Answer:
A Maximal Independent Set (MIS) is a set of nodes in a graph such that no two nodes in the set are adjacent. It is called "maximal" because it cannot be further extended by adding more nodes while preserving the independence property.

Size of the smallest MIS in a chain of nine nodes:
To find the size of the smallest MIS in a chain of nine nodes, we need to determine the maximum number of non-adjacent nodes that can be selected without violating the independence property.

A chain of nine nodes can be represented as follows:

1 - 2 - 3 - 4 - 5 - 6 - 7 - 8 - 9

Selection process:
To construct an MIS, we start by selecting a node and then exclude all of its adjacent nodes from the set.

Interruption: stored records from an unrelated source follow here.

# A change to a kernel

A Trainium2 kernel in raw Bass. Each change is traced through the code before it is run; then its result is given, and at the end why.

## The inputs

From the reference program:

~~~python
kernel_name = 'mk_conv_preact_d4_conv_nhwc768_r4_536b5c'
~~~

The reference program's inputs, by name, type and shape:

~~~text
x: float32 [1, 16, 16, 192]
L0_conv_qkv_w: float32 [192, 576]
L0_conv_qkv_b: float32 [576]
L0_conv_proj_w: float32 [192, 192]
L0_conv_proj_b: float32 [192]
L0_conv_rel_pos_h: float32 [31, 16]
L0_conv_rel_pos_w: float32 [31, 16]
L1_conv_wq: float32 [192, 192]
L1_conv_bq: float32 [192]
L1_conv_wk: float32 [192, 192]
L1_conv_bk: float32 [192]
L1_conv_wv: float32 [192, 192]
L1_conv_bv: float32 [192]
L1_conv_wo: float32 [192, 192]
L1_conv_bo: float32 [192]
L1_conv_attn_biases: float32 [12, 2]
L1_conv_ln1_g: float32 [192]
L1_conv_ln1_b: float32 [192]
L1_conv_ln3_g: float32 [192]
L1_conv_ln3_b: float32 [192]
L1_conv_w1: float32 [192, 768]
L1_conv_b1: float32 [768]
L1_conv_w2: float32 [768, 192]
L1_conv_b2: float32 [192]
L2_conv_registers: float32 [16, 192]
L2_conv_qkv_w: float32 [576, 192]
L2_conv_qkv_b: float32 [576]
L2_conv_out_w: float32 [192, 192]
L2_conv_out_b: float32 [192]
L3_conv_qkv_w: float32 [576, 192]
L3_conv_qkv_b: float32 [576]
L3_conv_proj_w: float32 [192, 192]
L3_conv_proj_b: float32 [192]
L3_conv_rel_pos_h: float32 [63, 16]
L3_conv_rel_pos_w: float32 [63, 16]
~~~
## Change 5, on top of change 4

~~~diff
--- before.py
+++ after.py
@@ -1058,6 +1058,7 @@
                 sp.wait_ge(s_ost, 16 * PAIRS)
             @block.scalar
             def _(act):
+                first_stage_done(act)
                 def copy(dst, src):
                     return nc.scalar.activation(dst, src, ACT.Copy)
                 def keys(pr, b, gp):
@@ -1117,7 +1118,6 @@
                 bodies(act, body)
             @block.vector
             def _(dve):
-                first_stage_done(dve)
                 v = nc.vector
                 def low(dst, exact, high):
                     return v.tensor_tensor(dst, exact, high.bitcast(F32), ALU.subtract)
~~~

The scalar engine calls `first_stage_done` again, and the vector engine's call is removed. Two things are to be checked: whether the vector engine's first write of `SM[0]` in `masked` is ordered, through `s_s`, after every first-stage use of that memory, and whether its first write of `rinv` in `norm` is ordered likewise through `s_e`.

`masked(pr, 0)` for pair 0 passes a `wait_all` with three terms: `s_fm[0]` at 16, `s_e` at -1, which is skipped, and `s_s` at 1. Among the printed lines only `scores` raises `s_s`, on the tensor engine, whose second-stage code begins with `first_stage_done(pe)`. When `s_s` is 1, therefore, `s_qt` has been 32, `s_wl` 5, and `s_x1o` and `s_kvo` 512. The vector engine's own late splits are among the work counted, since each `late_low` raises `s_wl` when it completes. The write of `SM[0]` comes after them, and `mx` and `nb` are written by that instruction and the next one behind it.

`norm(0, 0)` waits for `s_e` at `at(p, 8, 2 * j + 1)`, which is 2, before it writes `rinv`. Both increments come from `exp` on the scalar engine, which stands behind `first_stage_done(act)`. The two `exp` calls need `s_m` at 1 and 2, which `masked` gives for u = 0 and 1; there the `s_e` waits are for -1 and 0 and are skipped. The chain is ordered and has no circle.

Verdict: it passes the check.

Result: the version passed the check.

We repeat this process until no more nodes can be added to the set.

Let's go step by step to determine the smallest MIS:

1. Select Node 1: We select Node 1 and exclude Node 2 from the set.
MIS: {1}

2. Select Node 3: We select Node 3 and exclude Node 2 and Node 4 from the set.
MIS: {1, 3}

3. Select Node 5: We select Node 5 and exclude Node 4 and Node 6 from the set.
MIS: {1, 3, 5}

4. Select Node 7: We select Node 7 and exclude Node 6 and Node 8 from the set.
MIS: {1, 3, 5, 7}

5. Select Node 9: We select Node 9 and exclude Node 8 from the set.
MIS: {1, 3, 5, 7, 9}

At this point, we cannot select any more nodes as all the nodes have been included in the MIS or are adjacent to the selected nodes. Therefore, the size of the smallest MIS in a chain of nine nodes is 5.

Conclusion:
The size of the smallest MIS in a chain of nine nodes is 5. This means that we can select up to five non-adjacent nodes in the chain while preserving the independence property.